Il y a d'autres détails intéressants dans les scénarios : par exemple dans l'utilisation des sols, on s'aperçoit que les pays pauvres réduiraient drastiquement les surfaces cultivables, surement par augmentation très sensible de leur productivité. Cela veut dire qu'on pourrait bien supporter une réduction sensible des surfaces (à supposer qu'elle arrive), sans que cela ne conduise à des famines. En fait il n'est jamais clair dans les prévisions des impacts cilmatiques si on tient compte des modifications énormes des potentiels d'adaptation par l'augmentation de la richesse : on s'apitoie la plupart du temps sur l'impact sur les "populations pauvres", en oubliant que les pauvres auraient en fait essentiellement disparu, tout simplement parce que pour consommer beaucoup de fossiles, il faut etre très riche !!!

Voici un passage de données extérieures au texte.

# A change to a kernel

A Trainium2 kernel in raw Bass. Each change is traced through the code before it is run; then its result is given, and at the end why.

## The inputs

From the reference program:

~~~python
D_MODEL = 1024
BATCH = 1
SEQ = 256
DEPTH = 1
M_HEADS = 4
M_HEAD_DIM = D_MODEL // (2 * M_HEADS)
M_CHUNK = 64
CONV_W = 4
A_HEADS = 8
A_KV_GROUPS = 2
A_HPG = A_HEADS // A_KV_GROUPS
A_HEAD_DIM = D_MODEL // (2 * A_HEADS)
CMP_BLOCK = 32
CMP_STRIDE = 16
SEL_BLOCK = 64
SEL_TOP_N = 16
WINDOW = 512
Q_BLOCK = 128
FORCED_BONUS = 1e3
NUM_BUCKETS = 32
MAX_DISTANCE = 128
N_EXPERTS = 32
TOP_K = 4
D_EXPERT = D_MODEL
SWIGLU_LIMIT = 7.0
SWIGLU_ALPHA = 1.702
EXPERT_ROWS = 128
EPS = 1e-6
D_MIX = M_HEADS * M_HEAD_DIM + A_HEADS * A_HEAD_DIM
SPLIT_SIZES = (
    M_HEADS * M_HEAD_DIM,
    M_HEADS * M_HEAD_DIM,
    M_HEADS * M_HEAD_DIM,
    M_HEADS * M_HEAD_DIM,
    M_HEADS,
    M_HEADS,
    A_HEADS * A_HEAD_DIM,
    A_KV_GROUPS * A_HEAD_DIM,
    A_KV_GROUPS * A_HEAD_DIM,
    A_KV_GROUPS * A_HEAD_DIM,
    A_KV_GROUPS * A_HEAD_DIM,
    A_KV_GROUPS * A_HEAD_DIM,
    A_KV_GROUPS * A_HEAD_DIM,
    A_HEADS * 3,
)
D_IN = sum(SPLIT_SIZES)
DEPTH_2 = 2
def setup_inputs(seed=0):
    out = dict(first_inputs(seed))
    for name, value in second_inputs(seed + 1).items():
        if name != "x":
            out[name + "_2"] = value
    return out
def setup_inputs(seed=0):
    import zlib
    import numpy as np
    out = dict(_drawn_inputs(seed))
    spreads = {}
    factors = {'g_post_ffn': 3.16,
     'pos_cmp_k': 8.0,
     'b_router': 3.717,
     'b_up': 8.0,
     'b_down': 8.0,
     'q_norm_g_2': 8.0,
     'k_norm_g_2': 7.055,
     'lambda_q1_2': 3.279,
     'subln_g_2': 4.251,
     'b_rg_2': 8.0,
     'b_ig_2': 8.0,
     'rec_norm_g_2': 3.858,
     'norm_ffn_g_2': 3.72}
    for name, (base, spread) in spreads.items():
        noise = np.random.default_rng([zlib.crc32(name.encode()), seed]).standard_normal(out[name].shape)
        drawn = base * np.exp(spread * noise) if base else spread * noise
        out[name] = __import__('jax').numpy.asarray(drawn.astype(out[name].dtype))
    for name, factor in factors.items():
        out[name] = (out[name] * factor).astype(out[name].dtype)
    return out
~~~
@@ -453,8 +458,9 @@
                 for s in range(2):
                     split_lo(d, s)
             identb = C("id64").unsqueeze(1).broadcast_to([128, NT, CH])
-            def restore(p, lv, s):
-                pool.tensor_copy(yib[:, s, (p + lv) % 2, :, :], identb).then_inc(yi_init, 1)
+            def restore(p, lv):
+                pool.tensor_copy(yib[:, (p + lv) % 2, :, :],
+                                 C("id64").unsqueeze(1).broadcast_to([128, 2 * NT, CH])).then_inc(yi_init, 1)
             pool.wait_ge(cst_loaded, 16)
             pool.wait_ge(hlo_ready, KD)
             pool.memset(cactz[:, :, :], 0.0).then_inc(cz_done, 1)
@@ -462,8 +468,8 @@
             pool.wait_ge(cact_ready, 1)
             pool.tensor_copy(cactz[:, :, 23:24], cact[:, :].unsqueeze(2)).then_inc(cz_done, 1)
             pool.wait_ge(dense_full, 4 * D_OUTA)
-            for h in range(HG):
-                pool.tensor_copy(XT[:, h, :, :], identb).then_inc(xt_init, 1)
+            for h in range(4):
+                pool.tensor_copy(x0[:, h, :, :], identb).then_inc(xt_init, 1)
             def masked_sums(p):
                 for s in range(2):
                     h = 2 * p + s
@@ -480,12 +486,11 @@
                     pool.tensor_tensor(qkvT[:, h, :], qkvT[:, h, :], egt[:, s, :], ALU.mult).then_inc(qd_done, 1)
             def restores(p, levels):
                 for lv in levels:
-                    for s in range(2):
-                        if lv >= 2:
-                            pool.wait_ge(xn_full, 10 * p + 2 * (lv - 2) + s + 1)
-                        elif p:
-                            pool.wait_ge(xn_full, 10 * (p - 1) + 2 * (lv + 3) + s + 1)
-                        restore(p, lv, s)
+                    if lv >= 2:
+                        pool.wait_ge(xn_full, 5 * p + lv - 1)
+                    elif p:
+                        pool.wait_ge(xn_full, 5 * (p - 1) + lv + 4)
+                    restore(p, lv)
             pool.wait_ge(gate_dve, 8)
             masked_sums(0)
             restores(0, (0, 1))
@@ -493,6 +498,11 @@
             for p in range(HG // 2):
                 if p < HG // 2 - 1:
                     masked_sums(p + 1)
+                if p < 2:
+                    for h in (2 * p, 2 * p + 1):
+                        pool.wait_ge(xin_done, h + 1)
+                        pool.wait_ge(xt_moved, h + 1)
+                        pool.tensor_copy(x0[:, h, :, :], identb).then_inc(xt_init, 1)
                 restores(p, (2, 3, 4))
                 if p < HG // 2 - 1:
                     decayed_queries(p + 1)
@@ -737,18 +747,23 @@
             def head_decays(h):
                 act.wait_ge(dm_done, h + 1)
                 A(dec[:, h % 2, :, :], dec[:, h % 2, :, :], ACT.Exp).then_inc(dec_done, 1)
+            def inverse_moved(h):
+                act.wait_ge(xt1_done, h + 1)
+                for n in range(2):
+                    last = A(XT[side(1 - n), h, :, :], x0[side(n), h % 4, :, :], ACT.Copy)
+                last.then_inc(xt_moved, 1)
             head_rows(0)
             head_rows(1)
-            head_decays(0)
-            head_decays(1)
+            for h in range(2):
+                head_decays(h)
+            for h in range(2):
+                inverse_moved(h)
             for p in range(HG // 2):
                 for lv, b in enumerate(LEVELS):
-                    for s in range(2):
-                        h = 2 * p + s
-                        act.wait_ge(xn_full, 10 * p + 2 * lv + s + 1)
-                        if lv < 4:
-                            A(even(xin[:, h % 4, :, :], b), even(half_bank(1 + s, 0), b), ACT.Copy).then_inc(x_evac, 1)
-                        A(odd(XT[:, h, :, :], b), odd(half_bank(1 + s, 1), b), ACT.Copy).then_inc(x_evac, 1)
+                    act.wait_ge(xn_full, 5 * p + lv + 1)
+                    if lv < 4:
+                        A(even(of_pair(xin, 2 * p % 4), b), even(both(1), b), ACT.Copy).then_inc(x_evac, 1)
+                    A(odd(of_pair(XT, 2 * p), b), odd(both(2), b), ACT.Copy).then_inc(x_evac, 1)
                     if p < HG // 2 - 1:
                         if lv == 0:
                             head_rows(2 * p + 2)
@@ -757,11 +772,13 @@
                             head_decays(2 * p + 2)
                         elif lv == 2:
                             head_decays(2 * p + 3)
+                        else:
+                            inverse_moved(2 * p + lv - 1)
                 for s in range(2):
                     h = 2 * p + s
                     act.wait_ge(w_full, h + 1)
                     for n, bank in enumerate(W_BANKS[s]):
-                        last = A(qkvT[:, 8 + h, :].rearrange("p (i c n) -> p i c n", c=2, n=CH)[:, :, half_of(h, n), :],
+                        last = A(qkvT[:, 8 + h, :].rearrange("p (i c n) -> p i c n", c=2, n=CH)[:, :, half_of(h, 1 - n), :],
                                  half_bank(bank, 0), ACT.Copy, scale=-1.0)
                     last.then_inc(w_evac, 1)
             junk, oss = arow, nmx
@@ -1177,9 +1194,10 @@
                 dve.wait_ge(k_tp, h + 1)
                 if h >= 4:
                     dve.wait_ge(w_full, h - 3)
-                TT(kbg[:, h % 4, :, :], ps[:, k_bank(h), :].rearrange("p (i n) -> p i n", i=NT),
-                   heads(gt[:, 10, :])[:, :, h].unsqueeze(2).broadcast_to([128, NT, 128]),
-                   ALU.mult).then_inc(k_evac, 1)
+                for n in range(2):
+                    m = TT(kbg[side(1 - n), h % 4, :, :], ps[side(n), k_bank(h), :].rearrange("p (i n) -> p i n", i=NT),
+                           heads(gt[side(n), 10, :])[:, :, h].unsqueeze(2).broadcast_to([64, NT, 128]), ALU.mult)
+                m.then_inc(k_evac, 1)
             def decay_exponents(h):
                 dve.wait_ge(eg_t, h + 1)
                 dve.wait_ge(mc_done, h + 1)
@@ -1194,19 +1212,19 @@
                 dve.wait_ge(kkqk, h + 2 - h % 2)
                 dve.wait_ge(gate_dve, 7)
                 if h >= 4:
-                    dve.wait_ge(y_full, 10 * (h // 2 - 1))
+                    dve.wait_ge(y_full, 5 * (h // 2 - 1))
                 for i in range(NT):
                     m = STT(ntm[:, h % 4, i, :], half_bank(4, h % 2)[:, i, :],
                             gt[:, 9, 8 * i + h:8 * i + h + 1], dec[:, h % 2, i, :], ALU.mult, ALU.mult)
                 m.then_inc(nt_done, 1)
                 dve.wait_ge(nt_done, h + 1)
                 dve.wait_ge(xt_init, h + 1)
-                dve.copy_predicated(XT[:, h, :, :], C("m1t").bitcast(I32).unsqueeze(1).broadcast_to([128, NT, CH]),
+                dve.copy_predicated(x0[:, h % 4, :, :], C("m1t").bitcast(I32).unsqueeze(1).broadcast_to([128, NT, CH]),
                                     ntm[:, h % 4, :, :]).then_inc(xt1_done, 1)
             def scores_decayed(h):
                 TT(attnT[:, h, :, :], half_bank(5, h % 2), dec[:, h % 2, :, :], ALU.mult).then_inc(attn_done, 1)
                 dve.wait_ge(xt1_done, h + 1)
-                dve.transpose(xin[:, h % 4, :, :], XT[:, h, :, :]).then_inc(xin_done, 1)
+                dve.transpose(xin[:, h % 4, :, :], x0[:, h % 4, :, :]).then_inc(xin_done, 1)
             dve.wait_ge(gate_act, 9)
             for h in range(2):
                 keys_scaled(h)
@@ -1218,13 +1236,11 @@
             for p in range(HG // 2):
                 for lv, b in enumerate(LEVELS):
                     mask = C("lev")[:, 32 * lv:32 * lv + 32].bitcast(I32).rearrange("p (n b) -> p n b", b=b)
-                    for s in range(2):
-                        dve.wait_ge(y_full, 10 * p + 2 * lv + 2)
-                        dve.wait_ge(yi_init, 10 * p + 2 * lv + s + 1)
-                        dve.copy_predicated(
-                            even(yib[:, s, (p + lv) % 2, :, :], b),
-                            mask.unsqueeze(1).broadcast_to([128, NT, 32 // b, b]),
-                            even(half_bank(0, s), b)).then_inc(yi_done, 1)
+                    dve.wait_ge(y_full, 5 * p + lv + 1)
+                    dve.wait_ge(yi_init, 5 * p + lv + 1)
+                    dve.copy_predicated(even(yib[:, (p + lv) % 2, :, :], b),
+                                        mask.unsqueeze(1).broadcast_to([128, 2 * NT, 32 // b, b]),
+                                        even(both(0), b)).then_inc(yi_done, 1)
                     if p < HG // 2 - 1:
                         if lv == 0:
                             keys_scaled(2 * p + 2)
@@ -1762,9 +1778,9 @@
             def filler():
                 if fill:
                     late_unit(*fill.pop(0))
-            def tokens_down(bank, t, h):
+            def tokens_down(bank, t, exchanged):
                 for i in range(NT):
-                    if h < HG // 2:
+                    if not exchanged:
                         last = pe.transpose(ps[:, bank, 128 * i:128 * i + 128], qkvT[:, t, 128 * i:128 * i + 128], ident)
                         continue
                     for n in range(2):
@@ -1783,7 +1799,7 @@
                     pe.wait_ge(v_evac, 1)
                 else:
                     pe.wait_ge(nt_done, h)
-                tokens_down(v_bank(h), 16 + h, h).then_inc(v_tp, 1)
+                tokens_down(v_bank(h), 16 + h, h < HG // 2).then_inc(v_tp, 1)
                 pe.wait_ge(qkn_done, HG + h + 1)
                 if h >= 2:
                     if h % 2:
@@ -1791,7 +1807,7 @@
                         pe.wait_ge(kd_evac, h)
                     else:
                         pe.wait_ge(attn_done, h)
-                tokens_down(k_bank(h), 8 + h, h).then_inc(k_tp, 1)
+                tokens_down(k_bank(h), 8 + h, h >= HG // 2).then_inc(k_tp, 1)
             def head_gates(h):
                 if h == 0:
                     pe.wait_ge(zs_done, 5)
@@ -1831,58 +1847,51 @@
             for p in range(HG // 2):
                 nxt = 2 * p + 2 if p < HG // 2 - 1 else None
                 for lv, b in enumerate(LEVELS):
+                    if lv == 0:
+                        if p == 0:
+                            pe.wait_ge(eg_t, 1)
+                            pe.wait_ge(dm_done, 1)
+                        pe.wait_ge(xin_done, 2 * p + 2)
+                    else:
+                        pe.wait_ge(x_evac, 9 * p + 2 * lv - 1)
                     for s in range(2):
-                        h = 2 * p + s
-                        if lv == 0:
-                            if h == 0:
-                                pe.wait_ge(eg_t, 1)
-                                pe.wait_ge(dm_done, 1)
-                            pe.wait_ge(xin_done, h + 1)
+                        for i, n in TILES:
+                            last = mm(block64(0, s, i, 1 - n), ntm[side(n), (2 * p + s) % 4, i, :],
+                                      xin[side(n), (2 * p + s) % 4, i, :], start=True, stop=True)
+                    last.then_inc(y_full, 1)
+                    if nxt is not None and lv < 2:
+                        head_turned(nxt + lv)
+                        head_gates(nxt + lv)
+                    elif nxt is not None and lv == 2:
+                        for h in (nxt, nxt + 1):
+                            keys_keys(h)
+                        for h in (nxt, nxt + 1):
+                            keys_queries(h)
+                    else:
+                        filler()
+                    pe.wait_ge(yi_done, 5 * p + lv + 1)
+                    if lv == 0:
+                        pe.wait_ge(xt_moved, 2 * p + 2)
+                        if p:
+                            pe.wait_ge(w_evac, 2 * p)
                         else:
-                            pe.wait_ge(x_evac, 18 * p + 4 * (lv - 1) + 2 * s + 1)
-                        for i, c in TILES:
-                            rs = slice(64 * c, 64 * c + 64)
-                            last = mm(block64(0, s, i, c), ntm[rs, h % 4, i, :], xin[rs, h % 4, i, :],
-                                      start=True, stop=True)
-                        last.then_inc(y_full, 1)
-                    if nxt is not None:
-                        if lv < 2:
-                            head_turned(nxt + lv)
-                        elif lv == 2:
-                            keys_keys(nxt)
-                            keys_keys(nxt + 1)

Bref le tableau final est celui d'un rapport faisant des extrapolations indues de consommations de fossiles, pour oublier ensuite les conséquences économiques bénéfiques qu'auraient cette consommation sur la richesse et ne regarder que des inconvénients,en eux même incertains. Ce rapport est une illustration magnifique de mon diagnostic sur le discours climatique, qui s'appuie selon moi sur trois piliers :
* des modèles climatiques incertains
* des réserves de fossiles improbables
* des théories économiques absurdes.
Bien sûr, la banque mondiale oublie, comme bien d'autres, que la crise actuelle nous montre que nous serons bien loin d'un tel monde, et que, bien plus probablement, l'essentiel des problèmes du XXIe siècle viendront des difficultés économiques entraînées par la limitation des fossiles, et non pas de leur excès.